Opinion| Lawrence David| Angelo Codevilla, the noted political scientist, has written an insightful analysis of the history of our relations with Russia.  

Codevilla begins with a discussion of what formed the basis for the Revolution of 1917.  His words are especially cogent as we consider today’s modern Democratic Party’s lurch towards socialism.  

It is a warning worth heeding because it is a glimpse into the soul of what motivates disillusioned/indoctrinated leftists who have been denied important historical perspective by a corrupt educational system and perpetuated by the government-media complex.

That detachment is fed upon by bottom-feeding corrupt politicians intent on enriching themselves with false promises of socialist policies:

The Revolution of 1917 was possible because socialists, in Russia and throughout the Western world, believed that “present-day society,” as Karl Marx put it, is a jumble of “contradictions,” which could be resolved only by tearing down the pillars of the house. Once that was done, history would end: man and woman, farmer and industrial worker, producer and consumer, intellectual and mechanic—heretofore at odds—would live harmoniously, freely, and prosperously ever after.

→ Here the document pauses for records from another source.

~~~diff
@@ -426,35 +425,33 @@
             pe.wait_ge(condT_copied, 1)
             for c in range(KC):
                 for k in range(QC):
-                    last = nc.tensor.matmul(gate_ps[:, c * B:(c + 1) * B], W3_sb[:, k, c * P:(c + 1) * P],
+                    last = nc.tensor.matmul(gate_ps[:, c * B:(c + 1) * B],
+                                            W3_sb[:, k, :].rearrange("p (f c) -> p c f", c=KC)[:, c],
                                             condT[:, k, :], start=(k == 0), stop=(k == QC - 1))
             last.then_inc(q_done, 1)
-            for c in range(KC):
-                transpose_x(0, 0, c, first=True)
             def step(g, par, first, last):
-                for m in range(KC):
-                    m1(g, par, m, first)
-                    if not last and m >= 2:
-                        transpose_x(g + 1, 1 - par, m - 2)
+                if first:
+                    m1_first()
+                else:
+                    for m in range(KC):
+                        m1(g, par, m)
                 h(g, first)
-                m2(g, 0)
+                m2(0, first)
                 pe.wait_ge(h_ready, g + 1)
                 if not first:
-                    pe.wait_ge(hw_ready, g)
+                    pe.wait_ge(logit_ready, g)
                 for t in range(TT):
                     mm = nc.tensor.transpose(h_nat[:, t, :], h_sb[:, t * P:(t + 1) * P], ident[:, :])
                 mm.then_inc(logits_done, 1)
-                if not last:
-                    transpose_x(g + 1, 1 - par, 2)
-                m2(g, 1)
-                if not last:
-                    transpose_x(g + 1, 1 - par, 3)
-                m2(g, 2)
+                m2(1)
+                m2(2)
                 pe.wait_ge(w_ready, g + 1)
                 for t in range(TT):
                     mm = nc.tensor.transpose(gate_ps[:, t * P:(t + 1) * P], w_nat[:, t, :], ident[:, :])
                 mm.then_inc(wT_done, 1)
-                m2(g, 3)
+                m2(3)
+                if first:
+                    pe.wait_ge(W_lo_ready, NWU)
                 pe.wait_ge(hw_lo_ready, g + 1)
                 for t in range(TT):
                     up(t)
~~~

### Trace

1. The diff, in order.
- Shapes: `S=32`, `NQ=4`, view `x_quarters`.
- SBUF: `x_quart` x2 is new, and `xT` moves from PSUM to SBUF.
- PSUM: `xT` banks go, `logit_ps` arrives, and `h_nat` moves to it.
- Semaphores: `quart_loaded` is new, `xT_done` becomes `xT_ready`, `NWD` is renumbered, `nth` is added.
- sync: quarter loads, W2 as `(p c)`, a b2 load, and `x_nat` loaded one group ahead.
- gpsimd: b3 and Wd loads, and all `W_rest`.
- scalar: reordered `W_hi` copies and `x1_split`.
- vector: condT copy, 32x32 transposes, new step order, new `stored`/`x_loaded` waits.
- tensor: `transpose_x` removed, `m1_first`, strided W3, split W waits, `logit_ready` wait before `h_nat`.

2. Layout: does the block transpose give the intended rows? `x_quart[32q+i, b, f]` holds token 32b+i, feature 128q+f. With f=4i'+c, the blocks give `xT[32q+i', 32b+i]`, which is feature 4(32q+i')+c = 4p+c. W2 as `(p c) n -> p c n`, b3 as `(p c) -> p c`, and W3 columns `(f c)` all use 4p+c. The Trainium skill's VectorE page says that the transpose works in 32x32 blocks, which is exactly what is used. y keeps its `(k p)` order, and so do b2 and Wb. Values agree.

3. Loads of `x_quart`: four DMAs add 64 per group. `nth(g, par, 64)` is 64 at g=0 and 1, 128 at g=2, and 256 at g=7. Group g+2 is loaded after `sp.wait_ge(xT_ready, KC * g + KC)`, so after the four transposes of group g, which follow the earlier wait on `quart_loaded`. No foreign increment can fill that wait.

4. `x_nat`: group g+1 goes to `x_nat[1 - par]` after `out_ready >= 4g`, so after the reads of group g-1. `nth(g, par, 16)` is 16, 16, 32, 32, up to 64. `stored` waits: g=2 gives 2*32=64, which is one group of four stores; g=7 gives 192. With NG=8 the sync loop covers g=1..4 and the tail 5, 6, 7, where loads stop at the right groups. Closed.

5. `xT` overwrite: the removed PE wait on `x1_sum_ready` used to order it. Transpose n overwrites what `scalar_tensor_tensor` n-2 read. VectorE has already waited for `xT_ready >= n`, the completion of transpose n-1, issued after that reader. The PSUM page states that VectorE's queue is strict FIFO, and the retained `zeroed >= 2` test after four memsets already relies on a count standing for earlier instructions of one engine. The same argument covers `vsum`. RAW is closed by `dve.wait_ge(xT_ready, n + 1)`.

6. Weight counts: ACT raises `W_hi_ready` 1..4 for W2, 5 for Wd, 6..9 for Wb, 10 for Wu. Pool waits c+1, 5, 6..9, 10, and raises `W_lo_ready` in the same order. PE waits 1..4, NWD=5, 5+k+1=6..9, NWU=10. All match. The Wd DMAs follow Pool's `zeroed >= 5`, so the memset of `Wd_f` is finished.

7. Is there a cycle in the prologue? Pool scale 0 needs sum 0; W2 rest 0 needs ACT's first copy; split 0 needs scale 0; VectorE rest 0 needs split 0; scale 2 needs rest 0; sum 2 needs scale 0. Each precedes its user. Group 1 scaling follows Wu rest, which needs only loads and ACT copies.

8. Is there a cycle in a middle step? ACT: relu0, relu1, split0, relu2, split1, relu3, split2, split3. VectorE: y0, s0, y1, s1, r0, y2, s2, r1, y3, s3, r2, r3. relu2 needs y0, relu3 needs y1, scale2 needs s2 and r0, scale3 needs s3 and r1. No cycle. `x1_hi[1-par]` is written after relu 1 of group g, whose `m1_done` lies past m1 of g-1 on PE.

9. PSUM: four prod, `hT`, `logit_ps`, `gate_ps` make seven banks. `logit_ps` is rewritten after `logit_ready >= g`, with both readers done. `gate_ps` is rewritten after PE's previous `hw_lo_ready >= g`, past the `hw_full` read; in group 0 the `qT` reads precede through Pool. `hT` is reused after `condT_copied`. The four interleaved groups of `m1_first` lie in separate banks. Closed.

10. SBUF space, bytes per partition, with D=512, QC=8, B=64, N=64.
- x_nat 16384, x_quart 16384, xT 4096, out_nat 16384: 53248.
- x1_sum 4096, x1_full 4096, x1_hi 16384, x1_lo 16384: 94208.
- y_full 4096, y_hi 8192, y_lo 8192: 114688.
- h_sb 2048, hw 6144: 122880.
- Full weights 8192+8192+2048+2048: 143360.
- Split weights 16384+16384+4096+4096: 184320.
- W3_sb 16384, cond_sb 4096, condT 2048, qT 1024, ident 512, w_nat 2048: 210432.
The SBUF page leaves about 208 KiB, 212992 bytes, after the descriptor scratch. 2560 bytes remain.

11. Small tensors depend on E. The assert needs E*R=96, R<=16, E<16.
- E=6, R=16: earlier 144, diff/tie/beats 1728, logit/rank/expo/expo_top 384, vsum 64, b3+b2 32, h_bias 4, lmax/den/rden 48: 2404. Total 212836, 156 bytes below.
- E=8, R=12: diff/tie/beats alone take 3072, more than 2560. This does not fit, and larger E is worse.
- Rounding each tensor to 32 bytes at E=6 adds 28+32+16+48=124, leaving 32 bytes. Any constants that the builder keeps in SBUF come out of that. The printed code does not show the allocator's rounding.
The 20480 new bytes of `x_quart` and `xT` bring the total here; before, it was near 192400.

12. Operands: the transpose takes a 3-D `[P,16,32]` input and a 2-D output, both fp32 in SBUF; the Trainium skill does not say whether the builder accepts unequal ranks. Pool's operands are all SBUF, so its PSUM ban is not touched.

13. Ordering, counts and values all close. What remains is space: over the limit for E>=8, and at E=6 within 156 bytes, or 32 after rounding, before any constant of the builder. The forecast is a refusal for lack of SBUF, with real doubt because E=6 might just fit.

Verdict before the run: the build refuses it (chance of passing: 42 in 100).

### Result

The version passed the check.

Because they really believed in this utopian dream, the socialists gave absolute power to Lenin and Stalin’s Communist Party to wreck and reorganize—to break eggs in order to make a delicious omelette. But Communism, while retaining some of Marxism’s antinomian features (e.g., war on the family and on religion), became in practice almost exclusively a justification for the party’s absolute rule. For example, the economic system adopted by the Soviet Union and by other Communist regimes owed precisely zero to Marx, but was a finely tuned instrument for keeping the party in control of wealth.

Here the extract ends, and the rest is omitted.